American Inspection Teams Check Threats At Foreign
Airports
Aviation safety teams are hard at
work in cities all over the world, after they were dispatched this
week by the Bush administration. The White House is concerned that
al Qaeda terrorists or their sympathizers might try to launch
shoulder-fired missiles at commercial aircraft. The result could be
disaster.
Can It Be Done?
Can airports from Manila to Istanbul defend incoming and
outgoing aircraft against a shoulder-fired missile attack? The
question was brought home in spades earlier this year when an
Israeli jetliner departing Kenya was the target of two Soviet-era
SAMs fired by terrorists at the departure end of the runway. Both
missiles missed their target. Now, the Bush administration has very
quietly set up an office within the Department of Homeland Security
to deal with the missile threat. HSD has -- also, very quietly --
asked for $2 million to fund the operation.
Shhhhhh.
The inspections began overseas several weeks ago. But the White
House, worried that leaked word of the effort would spark
terrorists to strike sooner rather than later, kept the whole thing
hush-hush until security was tightened at airports where US
carriers frequently do business. Airports under scrutiny include
those in Baghdad (below) and Basra, Iraq; Manila; Istanbul;
and Athens.
But the inspections are just the first step in the
administration's efforts to protect aircraft from portable SAM
missiles, whether they're of American or Soviet design.
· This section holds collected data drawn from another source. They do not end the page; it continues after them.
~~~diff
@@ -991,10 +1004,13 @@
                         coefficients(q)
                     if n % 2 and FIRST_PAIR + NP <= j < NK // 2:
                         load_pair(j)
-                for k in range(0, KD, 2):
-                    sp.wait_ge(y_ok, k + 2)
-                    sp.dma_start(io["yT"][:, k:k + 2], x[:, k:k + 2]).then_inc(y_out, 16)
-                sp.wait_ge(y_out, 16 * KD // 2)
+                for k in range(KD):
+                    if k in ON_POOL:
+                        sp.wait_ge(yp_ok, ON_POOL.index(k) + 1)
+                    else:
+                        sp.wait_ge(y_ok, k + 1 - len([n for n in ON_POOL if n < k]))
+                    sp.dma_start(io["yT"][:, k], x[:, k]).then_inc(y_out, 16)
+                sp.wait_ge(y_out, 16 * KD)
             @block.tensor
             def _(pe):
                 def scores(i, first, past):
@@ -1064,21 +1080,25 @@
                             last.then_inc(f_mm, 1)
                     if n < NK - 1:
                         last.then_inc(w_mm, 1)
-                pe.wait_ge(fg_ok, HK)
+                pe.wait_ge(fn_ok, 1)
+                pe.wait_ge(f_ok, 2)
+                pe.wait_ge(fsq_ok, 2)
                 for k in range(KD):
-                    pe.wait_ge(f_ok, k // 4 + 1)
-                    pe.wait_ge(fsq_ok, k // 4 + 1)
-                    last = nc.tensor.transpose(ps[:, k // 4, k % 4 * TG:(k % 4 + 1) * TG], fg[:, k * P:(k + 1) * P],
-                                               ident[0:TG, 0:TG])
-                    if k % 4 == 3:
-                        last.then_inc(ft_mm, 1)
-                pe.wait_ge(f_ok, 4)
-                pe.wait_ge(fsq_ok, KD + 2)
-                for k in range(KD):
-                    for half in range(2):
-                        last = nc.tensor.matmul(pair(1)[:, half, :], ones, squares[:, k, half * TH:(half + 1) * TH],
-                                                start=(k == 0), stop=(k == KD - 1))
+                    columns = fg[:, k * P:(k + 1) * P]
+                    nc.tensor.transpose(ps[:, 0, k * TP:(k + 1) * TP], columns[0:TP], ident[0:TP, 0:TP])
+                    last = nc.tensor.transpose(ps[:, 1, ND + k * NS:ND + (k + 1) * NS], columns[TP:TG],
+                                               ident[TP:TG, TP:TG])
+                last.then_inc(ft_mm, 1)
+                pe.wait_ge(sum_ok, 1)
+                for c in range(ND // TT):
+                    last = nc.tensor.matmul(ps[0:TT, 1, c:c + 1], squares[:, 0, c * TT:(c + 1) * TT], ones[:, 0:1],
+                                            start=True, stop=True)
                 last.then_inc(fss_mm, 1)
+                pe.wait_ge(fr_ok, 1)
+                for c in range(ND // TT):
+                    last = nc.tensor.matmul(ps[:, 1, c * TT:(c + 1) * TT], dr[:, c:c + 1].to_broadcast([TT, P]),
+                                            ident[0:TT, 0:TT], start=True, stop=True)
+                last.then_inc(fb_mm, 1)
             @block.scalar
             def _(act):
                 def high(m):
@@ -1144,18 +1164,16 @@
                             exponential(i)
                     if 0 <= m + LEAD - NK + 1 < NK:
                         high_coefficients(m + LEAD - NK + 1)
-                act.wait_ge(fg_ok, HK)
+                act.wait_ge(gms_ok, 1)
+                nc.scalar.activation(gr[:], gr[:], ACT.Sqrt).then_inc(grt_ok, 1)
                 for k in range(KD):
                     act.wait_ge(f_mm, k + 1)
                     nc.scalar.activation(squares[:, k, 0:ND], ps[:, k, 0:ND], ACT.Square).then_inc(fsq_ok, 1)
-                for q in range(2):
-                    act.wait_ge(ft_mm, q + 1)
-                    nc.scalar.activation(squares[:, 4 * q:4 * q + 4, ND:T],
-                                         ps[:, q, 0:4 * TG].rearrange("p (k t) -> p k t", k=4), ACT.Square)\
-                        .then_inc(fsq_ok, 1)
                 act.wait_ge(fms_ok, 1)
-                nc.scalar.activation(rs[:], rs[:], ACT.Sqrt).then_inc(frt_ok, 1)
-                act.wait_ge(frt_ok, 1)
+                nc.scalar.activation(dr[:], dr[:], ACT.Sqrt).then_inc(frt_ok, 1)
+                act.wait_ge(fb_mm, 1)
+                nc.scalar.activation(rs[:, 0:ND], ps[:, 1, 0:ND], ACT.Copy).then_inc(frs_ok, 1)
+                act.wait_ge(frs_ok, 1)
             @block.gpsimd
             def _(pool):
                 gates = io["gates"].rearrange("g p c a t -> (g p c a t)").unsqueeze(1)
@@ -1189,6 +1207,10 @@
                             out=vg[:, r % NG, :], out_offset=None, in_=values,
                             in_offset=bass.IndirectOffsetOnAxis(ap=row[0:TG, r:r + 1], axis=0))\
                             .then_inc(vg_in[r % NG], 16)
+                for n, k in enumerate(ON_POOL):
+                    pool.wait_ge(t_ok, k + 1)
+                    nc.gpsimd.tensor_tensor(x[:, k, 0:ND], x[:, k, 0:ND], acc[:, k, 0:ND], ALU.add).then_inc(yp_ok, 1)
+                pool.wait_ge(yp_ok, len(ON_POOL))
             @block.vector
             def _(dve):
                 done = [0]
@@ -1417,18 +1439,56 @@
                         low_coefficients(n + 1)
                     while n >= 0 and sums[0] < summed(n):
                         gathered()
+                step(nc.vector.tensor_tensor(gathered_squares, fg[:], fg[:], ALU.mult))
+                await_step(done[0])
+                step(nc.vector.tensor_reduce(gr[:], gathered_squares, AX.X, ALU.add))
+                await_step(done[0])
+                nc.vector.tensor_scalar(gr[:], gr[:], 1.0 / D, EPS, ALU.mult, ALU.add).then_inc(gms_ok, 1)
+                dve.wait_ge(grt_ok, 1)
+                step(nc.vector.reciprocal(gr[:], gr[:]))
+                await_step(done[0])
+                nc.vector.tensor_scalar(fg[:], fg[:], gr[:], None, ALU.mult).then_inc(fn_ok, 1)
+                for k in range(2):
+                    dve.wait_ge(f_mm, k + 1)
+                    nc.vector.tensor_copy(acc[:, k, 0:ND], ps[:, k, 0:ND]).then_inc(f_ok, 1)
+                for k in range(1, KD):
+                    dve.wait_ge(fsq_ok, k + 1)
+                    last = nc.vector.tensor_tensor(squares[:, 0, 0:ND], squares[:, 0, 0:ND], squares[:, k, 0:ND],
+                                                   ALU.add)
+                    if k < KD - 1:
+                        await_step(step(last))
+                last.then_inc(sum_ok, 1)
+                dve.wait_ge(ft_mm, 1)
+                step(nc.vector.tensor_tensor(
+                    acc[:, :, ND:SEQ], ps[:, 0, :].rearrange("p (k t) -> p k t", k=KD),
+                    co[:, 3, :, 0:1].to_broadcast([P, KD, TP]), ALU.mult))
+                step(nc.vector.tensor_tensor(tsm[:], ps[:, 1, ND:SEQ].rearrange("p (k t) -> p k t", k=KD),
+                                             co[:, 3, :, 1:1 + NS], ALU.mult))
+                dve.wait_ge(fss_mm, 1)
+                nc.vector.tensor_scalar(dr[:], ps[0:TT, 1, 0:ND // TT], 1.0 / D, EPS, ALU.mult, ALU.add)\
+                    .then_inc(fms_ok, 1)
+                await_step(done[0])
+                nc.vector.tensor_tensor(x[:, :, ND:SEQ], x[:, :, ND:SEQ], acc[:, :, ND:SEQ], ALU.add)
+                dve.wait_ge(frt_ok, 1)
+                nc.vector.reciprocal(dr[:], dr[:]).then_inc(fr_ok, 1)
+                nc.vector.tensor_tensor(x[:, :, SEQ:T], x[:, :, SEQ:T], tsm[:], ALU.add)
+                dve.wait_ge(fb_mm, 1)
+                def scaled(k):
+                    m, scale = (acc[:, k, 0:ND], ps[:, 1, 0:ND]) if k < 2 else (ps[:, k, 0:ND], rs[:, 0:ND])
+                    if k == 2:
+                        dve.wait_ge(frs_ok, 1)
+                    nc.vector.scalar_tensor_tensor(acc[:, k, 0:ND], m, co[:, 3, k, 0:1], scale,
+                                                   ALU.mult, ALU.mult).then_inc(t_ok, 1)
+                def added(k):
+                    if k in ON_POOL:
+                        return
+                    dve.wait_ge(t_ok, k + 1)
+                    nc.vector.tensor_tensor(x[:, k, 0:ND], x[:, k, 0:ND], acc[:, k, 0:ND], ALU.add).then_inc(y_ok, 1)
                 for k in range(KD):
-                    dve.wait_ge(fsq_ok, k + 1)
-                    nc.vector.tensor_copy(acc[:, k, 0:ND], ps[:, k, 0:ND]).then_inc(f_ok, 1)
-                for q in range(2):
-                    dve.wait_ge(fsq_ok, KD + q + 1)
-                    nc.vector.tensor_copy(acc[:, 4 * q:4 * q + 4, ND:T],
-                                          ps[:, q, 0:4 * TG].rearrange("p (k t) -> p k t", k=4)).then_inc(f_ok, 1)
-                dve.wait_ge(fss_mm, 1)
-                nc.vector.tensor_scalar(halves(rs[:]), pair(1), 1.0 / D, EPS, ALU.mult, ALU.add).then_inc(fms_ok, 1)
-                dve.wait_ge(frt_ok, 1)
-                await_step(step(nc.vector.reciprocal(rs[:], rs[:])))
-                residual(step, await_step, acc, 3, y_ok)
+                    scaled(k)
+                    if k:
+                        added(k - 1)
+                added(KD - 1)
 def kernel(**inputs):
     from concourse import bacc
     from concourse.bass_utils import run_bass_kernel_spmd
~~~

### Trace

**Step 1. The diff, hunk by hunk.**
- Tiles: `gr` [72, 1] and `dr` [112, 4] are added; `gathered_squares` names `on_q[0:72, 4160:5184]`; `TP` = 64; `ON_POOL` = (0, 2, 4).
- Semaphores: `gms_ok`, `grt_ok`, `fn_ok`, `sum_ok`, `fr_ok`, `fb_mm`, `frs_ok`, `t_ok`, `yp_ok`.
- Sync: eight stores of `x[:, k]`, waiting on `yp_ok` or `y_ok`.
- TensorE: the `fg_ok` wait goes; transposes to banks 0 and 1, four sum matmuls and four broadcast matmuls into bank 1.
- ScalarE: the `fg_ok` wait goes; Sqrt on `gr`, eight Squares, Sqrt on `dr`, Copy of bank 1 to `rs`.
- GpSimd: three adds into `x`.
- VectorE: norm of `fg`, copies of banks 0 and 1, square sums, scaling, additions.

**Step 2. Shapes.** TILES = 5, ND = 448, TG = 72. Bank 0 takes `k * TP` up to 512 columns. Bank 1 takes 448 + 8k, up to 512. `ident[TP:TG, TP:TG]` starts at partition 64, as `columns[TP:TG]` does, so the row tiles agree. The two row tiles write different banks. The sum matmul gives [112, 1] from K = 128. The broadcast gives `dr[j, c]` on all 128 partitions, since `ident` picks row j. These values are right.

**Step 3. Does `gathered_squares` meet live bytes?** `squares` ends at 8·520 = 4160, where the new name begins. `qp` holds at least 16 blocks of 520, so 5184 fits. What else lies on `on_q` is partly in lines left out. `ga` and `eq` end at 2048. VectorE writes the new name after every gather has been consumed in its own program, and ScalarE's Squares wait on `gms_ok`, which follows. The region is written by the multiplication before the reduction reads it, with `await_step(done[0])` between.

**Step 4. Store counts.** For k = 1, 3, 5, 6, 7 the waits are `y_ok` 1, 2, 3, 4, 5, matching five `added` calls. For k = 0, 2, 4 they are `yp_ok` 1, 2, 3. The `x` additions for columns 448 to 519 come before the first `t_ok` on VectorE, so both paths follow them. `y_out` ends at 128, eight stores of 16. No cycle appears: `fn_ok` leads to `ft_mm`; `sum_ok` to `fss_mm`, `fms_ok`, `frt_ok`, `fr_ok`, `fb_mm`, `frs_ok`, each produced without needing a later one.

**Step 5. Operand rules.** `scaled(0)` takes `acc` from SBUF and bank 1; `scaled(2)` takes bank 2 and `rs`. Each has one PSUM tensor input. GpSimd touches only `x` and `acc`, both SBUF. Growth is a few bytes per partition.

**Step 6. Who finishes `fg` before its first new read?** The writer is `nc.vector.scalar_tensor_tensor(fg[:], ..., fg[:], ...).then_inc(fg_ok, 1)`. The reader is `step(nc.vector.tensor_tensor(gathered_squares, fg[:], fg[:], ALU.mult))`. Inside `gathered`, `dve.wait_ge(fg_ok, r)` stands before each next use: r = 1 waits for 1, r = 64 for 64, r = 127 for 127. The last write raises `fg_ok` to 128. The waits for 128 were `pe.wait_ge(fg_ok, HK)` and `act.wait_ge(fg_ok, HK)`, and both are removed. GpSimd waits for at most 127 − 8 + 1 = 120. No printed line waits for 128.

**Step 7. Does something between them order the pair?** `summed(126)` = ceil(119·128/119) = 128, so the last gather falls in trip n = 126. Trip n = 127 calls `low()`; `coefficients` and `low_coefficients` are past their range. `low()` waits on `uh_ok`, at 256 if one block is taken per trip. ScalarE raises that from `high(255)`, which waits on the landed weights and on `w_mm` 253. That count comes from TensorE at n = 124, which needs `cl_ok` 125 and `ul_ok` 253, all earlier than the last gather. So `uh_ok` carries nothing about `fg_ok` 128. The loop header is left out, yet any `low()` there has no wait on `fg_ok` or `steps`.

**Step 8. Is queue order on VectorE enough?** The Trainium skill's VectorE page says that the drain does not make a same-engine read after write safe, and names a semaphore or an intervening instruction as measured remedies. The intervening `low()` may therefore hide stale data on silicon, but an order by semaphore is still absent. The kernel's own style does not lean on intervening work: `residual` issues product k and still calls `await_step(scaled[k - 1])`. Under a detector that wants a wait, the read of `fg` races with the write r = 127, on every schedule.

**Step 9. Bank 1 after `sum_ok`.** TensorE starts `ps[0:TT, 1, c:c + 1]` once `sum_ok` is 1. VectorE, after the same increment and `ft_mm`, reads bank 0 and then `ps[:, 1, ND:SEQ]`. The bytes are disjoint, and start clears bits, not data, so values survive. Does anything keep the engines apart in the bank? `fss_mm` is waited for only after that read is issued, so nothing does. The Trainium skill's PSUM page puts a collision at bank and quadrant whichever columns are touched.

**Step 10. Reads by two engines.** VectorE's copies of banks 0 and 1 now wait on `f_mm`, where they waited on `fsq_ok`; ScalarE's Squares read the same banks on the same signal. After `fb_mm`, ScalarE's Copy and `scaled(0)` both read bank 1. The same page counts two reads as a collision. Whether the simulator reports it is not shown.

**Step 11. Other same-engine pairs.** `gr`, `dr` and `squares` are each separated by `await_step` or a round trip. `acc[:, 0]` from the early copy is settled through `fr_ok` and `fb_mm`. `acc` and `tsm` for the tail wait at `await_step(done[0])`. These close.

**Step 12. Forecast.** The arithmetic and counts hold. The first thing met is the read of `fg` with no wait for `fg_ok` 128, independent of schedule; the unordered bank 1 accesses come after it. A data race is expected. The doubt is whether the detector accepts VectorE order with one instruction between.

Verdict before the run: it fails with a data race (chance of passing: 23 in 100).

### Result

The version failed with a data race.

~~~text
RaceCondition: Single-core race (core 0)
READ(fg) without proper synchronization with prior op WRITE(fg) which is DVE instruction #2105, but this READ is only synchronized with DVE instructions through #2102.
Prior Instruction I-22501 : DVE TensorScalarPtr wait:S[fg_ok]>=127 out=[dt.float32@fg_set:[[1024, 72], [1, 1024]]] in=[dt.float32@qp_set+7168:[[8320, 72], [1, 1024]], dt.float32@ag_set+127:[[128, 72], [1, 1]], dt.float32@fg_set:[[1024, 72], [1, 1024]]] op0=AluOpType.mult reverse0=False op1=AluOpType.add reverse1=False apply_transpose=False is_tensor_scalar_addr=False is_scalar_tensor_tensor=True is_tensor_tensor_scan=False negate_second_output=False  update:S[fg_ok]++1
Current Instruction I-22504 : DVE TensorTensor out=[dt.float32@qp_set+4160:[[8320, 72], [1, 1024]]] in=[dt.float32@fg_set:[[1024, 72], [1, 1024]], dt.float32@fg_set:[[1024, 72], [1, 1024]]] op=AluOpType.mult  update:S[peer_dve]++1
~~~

So, during
the past week, the government has notified eight contractors that
they're finalists in the process of selecting a missile-defense
system for non-military aircraft.
Although the work is being done very quietly, there is a sense
of urgency. Intelligence agencies say the al Qaeda has dozens of
small missiles, many of them Stingers left over from the American
effort to help Afghan rebels in their fight against Soviet
occupation in the 1980s. What the terror network doesn't have, arms
dealers say can be found easily enough on the black market for as
little as just a few thousand dollars each.
Gauging The Threat
"Throughout the global war on
terrorism, the manned portable missile threat is perhaps the
greatest threat that we face anywhere in the world," General John
Handy, commander of the US Transportation Command, told reporters
recently. He said the missile threat in Iraq "is somewhere between
high and moderate, depending upon what part of the country you are
in." Just this past summer, there were two incidents where
suspected Iraqi militants fired SAM missiles at American military
aircraft. In both cases they missed, partly because of the anti-air
missile defenses on board the aircraft.
The American inspections of foreign airport security will
continue, according to Homeland Security. But locations where
teams are looking into the issue won't be announced until the
inspections are finished -- or nearly so.
ANN Correspondent Dave Bender contributed to this
article.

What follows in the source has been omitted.